Building for Scale with Terraform and CI/CD
A Solution Architect’s Notebook
This series follows my journey in designing and building a complete, real time data platform on Databricks. It begins as a personal project and evolves as a professional study in architecture, automation, and governance.
Each article focuses on one stage of the build — from setting up infrastructure with Terraform and GitHub Actions to developing streaming pipelines, enforcing quality, and applying Unity Catalog for data governance.
The intent is not to chase speed but to practise discipline, clarity, and design thinking — the habits that define a Solution Architect.
In the first article “Building a Real Time Flood Warning Pipeline on Databricks, an introduction” I explained why I wanted to build something real, a complete data platform that handles live flood warnings from the UK Government. This is the next stage, where ideas turn into infrastructure.
This part of the journey is about creating the foundation that everything else will rest on. I wanted to stand up a Databricks workspace on Azure, automate it properly, and make sure the entire setup could be destroyed and rebuilt with a single command. In other words, start behaving like a solution architect would in a real project.

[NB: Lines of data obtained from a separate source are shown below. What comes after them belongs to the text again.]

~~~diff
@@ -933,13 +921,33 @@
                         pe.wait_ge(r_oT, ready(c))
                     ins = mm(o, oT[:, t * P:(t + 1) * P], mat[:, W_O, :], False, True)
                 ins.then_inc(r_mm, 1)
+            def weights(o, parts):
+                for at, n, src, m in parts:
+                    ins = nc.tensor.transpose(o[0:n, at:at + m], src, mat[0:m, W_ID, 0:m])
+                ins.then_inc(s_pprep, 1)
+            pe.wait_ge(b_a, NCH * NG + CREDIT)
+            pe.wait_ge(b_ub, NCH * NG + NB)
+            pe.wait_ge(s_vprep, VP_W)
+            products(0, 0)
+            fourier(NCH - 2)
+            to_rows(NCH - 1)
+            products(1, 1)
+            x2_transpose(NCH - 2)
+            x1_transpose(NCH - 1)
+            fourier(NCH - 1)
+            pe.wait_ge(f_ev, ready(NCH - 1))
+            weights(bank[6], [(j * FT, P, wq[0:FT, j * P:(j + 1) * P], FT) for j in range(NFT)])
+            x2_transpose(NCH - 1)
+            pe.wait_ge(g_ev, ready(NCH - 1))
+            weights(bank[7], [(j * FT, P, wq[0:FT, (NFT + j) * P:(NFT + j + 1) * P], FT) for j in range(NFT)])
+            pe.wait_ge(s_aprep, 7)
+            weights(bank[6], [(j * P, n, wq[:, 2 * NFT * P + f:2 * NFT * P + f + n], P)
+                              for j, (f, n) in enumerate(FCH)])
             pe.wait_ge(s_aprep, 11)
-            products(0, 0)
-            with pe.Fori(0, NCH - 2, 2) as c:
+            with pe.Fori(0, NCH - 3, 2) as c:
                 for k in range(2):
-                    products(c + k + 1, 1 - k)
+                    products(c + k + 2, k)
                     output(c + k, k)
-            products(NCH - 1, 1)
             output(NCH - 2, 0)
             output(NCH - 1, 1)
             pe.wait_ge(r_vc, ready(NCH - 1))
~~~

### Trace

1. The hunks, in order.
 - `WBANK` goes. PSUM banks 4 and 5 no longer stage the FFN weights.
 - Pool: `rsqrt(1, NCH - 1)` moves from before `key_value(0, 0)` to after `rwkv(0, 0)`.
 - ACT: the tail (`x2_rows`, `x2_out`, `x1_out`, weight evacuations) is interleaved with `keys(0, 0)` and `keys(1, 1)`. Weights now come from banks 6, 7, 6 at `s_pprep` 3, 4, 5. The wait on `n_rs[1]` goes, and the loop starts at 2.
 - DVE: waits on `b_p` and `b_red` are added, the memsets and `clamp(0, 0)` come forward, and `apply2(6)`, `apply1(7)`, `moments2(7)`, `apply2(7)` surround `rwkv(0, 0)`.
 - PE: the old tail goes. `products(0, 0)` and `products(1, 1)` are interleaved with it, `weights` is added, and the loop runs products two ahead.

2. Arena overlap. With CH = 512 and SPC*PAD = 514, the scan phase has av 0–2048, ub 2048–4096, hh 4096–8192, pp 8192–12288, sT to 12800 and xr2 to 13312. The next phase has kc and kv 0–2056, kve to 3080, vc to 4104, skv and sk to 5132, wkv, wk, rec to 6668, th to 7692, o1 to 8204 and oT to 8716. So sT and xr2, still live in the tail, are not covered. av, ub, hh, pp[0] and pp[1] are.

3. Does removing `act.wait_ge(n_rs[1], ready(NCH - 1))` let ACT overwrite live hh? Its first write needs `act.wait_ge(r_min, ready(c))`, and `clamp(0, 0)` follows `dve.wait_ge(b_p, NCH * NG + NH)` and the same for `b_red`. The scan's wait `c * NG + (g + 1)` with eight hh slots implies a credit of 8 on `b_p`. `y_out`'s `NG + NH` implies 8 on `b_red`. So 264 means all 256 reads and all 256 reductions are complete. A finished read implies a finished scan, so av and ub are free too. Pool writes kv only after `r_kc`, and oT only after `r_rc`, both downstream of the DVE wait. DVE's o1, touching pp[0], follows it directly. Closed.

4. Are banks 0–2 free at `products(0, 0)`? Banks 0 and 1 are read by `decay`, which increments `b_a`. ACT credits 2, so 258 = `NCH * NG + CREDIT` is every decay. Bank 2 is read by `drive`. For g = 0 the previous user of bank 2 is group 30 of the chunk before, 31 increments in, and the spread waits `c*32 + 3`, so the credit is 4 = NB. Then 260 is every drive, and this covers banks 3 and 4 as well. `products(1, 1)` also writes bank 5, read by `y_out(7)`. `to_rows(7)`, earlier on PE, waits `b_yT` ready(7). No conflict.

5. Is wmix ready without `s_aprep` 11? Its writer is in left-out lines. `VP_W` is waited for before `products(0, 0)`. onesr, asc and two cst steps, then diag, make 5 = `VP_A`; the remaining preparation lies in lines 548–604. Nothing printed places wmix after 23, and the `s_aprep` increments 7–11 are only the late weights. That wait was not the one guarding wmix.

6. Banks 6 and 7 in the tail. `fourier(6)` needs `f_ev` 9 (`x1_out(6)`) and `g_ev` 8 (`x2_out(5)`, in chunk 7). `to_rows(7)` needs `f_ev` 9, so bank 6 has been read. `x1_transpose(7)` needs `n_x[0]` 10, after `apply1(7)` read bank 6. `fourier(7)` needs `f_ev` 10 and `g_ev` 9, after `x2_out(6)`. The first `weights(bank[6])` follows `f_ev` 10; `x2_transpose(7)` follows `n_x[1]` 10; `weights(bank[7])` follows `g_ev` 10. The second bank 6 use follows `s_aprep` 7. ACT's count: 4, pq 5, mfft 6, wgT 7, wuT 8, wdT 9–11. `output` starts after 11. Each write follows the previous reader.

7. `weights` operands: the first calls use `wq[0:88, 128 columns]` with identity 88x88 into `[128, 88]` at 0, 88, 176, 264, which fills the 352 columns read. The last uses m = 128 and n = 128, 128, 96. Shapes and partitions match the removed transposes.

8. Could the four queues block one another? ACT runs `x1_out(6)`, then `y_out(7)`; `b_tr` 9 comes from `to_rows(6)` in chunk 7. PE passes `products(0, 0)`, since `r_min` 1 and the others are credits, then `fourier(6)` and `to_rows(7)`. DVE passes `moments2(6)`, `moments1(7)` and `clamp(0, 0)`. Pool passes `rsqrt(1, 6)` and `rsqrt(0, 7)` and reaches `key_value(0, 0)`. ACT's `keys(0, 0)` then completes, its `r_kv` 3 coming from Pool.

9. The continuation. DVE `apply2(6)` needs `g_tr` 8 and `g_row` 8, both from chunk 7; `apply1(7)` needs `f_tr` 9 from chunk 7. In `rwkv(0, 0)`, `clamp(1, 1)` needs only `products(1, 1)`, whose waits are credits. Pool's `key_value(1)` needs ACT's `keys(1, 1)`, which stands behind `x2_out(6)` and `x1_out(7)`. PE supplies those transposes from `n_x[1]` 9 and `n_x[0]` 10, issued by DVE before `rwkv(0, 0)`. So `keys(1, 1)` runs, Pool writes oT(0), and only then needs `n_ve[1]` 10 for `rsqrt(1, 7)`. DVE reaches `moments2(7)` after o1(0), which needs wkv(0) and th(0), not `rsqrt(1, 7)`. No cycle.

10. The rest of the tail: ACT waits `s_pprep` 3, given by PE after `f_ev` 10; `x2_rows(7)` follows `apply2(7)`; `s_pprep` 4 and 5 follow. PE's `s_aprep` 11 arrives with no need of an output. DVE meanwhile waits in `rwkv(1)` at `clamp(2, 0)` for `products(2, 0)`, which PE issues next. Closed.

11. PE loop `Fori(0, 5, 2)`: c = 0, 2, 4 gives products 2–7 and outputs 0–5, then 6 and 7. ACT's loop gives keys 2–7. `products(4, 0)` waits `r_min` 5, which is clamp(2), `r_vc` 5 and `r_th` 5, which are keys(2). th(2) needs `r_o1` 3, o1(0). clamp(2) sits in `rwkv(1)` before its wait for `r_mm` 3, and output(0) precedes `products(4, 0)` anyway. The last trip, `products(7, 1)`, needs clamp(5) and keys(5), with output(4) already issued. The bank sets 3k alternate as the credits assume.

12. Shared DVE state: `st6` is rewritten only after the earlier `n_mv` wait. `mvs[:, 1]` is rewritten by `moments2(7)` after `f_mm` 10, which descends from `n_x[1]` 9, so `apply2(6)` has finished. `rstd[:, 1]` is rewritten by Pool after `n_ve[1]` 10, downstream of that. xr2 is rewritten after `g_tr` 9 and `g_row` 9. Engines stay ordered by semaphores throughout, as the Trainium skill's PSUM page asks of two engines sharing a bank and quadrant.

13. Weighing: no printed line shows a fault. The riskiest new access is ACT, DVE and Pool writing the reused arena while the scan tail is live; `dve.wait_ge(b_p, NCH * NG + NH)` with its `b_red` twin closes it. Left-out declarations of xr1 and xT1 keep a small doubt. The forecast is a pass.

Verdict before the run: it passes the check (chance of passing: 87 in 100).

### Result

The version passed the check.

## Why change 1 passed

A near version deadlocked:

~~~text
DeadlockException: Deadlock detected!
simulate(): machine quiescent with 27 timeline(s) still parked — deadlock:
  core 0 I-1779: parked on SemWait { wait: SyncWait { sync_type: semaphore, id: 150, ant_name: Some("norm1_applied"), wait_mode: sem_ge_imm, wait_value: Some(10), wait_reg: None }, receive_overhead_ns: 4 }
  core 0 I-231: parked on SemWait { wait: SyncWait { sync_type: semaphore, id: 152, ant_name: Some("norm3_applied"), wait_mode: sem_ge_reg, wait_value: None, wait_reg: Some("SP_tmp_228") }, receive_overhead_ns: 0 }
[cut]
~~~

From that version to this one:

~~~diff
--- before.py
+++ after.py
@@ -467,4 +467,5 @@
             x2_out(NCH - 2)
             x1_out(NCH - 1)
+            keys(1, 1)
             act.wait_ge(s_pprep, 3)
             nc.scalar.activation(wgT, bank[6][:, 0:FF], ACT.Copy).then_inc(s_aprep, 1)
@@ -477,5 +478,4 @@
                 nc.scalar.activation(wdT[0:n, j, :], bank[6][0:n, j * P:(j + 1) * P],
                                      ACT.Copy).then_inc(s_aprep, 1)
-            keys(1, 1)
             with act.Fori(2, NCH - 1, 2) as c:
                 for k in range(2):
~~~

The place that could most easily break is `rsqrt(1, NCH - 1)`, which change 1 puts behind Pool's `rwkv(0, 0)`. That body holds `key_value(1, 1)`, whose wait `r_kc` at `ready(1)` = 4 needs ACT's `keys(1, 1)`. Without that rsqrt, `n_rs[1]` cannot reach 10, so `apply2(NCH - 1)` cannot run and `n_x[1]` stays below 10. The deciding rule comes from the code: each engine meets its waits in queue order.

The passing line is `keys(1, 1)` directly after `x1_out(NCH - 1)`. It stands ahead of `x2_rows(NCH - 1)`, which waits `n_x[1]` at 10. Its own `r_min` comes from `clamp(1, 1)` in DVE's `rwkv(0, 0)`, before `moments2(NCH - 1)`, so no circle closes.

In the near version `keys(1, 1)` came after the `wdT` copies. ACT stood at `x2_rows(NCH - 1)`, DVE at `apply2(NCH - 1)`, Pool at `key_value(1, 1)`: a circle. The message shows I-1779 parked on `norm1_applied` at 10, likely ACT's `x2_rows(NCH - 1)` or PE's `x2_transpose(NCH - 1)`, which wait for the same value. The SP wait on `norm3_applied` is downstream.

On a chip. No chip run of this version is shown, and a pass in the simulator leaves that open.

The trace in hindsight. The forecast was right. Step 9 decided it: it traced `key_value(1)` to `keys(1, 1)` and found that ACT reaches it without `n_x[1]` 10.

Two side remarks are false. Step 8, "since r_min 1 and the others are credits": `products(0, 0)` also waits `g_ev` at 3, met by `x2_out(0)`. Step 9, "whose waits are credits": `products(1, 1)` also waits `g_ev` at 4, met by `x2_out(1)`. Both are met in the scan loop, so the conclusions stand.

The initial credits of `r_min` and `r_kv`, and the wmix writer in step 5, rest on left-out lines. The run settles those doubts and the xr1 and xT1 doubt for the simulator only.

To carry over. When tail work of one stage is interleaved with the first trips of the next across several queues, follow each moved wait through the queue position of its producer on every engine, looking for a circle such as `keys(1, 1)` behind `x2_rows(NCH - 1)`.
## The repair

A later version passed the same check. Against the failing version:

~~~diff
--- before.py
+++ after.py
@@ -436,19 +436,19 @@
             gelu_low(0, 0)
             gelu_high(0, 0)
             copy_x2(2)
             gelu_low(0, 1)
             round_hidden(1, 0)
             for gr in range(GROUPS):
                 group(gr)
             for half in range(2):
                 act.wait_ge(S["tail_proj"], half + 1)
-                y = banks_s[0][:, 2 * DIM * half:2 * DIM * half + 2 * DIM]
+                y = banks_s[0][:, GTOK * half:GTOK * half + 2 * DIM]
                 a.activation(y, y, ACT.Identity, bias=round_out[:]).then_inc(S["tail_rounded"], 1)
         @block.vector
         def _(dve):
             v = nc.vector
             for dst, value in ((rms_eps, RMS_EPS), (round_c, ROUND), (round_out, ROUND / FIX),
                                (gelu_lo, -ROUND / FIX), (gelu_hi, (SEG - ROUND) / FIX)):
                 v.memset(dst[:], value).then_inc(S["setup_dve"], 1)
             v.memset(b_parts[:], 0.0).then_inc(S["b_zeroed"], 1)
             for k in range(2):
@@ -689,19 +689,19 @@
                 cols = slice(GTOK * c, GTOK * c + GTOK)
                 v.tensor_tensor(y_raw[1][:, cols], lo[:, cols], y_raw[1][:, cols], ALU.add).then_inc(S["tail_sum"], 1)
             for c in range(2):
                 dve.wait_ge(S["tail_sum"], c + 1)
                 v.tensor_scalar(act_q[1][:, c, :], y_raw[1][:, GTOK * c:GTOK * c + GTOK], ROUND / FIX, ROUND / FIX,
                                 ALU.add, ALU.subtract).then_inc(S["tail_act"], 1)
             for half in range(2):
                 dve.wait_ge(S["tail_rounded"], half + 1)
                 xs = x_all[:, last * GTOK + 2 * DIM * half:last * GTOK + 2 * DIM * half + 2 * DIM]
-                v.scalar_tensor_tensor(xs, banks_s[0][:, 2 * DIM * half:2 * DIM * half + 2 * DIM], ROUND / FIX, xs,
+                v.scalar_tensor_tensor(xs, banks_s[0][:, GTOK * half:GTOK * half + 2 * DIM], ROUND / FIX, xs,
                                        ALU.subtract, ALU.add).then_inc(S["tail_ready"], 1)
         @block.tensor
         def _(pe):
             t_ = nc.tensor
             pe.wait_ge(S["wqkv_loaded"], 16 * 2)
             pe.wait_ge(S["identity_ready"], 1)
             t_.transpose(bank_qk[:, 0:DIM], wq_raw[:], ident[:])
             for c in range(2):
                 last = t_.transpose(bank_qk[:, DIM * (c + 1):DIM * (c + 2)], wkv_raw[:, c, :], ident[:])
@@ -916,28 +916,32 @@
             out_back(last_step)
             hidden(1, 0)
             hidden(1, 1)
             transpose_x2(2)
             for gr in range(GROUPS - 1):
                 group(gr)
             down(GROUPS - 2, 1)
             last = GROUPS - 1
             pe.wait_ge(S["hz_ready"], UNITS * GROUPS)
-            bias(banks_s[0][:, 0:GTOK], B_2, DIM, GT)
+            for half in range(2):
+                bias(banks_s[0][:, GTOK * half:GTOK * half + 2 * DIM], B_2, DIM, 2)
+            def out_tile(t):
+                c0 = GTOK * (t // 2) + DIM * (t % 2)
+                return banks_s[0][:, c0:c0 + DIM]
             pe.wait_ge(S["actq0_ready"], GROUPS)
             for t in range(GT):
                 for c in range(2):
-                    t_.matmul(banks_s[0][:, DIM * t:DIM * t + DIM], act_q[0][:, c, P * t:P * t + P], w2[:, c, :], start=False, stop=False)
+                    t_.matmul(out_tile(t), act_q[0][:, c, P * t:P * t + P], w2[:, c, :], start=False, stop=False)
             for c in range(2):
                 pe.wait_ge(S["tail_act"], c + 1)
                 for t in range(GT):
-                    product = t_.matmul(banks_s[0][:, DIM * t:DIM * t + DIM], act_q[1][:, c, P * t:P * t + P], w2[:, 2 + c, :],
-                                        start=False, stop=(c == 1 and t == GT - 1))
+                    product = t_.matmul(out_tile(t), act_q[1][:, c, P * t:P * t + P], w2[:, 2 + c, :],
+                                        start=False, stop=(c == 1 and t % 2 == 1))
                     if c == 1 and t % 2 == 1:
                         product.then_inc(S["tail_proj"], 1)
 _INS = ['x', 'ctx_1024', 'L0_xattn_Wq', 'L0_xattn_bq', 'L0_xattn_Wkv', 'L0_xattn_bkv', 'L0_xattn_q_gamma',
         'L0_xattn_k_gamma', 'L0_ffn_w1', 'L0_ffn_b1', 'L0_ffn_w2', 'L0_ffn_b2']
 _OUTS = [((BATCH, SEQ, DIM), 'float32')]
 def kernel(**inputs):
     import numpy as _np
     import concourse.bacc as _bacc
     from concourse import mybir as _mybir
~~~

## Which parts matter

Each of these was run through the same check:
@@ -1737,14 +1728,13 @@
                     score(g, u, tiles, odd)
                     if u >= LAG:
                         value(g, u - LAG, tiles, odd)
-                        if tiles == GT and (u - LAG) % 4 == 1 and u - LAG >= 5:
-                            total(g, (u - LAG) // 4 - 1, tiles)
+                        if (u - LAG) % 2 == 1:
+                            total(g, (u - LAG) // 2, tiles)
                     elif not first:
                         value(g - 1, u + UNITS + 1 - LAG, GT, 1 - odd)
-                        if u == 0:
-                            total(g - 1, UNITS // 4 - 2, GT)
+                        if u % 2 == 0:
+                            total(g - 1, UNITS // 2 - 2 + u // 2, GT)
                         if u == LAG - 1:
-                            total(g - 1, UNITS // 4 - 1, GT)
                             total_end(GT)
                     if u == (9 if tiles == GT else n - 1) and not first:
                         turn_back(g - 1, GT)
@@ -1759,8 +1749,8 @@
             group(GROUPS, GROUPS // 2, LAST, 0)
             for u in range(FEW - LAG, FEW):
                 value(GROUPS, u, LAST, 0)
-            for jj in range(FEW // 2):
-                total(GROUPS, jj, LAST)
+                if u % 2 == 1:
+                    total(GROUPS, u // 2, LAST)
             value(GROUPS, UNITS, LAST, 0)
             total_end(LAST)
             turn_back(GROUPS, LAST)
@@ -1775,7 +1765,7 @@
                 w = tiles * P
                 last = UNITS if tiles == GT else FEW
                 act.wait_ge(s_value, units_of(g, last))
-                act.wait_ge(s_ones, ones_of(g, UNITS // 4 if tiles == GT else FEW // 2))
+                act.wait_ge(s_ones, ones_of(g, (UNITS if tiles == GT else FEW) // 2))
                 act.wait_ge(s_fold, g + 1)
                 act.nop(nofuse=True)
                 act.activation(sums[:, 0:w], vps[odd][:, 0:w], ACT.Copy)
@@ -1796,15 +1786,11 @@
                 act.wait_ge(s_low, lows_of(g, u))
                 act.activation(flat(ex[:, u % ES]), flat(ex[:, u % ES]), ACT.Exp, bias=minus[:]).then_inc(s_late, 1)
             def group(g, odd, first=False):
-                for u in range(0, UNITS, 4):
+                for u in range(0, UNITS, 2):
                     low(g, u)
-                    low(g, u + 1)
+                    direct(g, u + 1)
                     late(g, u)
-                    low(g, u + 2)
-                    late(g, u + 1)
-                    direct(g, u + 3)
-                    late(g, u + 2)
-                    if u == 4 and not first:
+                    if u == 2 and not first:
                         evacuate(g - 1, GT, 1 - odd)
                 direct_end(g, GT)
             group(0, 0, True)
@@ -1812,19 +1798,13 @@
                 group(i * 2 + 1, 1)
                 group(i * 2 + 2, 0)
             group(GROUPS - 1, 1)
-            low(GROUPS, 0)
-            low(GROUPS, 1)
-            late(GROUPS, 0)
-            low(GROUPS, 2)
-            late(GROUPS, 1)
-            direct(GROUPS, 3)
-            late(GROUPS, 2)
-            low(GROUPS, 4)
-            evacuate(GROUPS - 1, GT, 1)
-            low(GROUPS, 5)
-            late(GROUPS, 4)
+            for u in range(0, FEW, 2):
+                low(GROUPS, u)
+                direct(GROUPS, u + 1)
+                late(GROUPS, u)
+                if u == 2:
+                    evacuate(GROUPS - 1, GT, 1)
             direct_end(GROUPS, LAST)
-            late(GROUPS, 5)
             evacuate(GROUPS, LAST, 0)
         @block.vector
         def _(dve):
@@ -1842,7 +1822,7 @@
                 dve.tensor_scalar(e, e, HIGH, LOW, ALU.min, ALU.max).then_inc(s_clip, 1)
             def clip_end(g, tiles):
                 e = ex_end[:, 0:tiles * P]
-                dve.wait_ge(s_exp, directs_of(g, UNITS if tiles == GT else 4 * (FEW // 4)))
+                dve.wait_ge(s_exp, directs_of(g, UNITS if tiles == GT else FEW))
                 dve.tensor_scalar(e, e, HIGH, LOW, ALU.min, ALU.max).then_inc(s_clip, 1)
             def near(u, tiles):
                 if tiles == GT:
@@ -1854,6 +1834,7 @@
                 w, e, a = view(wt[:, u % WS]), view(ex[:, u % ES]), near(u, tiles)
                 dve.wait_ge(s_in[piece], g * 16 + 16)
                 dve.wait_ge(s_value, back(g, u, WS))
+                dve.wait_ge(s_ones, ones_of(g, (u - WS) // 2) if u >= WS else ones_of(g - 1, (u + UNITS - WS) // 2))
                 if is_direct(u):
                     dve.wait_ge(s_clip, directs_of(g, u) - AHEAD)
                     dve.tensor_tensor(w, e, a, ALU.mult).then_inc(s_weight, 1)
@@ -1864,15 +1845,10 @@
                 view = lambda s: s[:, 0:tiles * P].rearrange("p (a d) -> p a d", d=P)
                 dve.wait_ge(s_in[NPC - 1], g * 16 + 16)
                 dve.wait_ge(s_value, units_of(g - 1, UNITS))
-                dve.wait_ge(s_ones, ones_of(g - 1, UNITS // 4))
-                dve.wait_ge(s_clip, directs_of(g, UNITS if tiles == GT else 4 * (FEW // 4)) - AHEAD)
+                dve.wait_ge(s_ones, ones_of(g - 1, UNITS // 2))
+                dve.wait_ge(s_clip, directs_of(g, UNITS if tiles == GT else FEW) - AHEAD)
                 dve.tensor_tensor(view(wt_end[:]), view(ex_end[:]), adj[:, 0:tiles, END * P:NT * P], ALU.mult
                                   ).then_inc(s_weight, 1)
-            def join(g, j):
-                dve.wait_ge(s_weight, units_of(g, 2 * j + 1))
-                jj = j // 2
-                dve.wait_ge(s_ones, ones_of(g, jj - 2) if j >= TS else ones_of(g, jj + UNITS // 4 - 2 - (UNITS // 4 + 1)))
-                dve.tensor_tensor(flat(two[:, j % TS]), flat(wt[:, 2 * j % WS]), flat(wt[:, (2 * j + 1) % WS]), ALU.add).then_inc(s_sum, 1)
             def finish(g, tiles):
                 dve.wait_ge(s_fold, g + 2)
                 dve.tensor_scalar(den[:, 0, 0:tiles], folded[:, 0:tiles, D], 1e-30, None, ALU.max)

Starting from a clean slate
I began with an empty Azure subscription and a blank GitHub repository. There was something satisfying about that. It meant that every line of code I wrote would define something that didn’t exist before.
Terraform became my starting point. The goal was to codify everything: the resource group, the Databricks workspace, the tags, the structure. No clicking around in the portal, no hidden configuration, just declarative code.
I like the feeling of predictability that comes with Terraform. When you run apply, you know exactly what will happen. That predictability is what turns good engineering into architecture.
Defining the environment
The configuration started small and grew carefully. I had a main file for resources, a provider file for configuration, and separate variable and output files. It looked simple, but it had to be exact.
The first challenge came when I needed both the Azure provider to create the workspace and the Databricks provider to manage what happens inside it. It took a few attempts to get those working together without stepping on each other’s toes.
Once it finally applied cleanly, the feeling was immediate relief and quiet satisfaction. Terraform had built the first version of the environment exactly as described.
Automating everything
The next step was automation. I didn’t want to rely on stored client secrets or manual logins. I wanted the workflow itself to authenticate securely every time it ran.
That’s where OpenID Connect came in. GitHub Actions can request a temporary token from Azure, meaning no secrets stored anywhere. It took a bit of reading and a few authentication errors before it clicked. The key was making sure the subject string in Azure matched the environment name in GitHub exactly.
The first time the workflow ran cleanly and I saw “Federated token exchange successful” in the logs, it felt like progress you could trust. The system was now authenticating on its own terms.
Managing Terraform state
One of the next architectural decisions was where to store the Terraform state file. Keeping it local would have worked for a single user, but not for a proper CI/CD setup. I wanted everything shared between local development and GitHub Actions, so I set up a remote backend in Azure Blob Storage.
A simple backend block connected everything together.
Terraform now read from and wrote to a single shared state, which meant that any change made locally or through the workflow would always see the same reality. That one change made the whole setup feel professional.
The first green run
When the pipeline ran end to end for the first time, the logs told the story:
Run azure/login@v2
Federated token exchange successful
Run terraform init
Run terraform apply
No changes. Your infrastructure matches the configuration.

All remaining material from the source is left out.